** RECORDED INFORMATION follows **

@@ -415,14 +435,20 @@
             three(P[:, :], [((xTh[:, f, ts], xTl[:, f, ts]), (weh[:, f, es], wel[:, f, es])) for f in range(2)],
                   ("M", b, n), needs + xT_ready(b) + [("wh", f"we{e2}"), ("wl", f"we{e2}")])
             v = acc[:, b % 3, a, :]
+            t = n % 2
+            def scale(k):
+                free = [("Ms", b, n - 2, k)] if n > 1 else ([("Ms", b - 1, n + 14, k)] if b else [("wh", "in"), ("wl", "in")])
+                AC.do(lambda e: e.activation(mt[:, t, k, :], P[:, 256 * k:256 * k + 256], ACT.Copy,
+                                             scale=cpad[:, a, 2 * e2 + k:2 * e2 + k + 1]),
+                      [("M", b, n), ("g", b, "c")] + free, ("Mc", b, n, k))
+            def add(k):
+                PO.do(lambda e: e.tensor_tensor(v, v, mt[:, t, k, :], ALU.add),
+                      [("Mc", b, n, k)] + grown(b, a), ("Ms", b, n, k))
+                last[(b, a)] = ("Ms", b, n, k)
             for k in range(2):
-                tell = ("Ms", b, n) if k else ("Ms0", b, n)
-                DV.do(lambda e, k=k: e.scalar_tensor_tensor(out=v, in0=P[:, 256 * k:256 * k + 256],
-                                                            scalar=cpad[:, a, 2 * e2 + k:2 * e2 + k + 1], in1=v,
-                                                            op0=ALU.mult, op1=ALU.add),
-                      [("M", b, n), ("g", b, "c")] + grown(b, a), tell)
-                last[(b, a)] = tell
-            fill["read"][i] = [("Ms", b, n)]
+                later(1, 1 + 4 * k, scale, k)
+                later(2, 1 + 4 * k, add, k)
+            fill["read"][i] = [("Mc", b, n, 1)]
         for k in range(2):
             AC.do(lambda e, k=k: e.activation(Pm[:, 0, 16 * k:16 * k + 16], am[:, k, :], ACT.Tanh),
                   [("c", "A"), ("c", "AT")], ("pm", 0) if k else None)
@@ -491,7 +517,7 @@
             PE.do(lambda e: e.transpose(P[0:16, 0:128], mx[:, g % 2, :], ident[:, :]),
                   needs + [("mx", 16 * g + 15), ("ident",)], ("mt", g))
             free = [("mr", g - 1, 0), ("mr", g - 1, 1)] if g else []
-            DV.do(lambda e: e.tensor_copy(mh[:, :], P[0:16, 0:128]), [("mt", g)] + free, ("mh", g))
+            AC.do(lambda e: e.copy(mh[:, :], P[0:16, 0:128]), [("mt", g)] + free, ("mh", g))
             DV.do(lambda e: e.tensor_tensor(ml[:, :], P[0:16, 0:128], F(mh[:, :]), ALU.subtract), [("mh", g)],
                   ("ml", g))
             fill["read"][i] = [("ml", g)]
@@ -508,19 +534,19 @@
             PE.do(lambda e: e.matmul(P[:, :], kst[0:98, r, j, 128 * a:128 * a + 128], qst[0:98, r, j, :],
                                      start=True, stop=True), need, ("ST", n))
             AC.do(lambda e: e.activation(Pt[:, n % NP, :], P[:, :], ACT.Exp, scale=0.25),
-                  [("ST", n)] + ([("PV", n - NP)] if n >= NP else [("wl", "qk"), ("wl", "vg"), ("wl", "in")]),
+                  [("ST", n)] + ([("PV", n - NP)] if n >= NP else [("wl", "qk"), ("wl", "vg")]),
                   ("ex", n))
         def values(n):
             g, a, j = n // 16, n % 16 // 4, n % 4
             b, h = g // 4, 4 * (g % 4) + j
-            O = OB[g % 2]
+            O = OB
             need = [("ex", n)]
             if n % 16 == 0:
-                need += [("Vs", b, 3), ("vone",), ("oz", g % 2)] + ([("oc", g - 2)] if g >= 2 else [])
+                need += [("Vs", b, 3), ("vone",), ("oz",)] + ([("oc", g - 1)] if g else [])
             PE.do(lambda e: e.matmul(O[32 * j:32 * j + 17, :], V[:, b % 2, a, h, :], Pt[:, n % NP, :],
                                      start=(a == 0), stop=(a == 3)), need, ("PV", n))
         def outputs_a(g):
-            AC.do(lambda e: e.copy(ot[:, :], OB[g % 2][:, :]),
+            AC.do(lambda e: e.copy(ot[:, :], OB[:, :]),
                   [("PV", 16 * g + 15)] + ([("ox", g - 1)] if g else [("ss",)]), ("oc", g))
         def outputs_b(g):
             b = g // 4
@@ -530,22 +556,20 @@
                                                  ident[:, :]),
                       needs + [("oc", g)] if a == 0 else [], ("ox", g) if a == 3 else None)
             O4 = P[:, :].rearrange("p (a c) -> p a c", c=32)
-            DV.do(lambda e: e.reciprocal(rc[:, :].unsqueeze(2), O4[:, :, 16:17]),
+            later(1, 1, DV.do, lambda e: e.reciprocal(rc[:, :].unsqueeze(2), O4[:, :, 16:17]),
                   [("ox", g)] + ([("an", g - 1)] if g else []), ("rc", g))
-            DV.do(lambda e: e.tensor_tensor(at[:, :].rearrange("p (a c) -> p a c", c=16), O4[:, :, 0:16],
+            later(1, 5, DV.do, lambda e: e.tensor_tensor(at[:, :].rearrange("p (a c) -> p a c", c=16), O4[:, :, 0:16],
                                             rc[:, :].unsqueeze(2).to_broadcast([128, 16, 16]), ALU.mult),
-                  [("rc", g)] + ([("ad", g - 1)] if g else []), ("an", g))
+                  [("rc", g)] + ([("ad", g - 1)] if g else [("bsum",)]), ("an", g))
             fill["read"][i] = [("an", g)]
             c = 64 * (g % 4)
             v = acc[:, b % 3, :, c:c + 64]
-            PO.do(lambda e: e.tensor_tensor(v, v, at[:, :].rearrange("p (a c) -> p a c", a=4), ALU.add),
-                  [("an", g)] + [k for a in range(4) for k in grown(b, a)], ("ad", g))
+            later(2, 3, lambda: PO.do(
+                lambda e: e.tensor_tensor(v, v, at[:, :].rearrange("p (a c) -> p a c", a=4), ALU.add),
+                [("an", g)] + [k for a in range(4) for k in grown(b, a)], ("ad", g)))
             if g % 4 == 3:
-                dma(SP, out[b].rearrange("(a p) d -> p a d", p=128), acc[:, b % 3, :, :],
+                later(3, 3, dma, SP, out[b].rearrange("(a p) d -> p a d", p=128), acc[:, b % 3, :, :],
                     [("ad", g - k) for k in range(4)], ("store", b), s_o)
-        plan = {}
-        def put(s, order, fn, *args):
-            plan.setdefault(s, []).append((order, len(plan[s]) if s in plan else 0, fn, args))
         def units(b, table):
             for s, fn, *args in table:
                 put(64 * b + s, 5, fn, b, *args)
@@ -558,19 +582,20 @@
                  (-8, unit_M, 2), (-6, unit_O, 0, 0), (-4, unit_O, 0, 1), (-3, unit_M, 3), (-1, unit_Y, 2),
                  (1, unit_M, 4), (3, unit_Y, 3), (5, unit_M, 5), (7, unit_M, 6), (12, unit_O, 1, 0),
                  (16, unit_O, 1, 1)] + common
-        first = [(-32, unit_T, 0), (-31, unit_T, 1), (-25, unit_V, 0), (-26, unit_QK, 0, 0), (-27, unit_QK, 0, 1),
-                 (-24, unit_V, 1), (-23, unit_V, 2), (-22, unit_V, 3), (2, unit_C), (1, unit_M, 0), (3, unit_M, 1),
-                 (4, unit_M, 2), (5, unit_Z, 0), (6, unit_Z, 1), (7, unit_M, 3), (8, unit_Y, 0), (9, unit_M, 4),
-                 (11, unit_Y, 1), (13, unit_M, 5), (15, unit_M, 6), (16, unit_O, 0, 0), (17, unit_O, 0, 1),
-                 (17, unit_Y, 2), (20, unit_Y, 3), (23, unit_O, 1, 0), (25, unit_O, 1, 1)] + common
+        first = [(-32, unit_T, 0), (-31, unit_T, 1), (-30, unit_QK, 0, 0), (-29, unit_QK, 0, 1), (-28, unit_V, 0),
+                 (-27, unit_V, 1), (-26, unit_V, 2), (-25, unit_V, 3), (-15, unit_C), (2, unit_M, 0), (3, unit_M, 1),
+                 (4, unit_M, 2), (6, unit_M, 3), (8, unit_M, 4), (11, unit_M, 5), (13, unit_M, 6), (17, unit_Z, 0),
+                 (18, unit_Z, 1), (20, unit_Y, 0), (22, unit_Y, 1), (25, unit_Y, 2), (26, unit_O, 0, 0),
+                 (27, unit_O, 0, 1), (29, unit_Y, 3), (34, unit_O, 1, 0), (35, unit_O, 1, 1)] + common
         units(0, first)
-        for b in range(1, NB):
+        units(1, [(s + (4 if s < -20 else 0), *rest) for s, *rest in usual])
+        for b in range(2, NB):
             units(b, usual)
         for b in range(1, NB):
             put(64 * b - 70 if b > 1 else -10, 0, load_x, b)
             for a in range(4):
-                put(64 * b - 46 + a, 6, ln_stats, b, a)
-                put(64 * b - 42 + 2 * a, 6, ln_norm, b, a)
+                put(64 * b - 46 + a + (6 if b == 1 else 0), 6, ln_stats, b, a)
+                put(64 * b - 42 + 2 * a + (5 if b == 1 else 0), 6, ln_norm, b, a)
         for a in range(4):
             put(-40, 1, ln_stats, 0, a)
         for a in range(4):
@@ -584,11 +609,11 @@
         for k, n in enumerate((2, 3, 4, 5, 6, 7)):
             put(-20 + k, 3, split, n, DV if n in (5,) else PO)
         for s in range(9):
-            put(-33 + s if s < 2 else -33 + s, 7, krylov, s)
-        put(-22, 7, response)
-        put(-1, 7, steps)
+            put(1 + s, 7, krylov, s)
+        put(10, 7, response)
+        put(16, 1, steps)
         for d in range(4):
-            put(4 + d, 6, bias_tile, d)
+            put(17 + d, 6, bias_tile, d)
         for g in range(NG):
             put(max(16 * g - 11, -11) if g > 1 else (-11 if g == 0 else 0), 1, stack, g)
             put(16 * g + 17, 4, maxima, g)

** End of RECORDED INFORMATION **

Above are some records. Copy each of their lines that holds the string "None".

                   [("c", "A"), ("c", "AT")], ("pm", 0) if k else None)
                       needs + [("oc", g)] if a == 0 else [], ("ox", g) if a == 3 else None)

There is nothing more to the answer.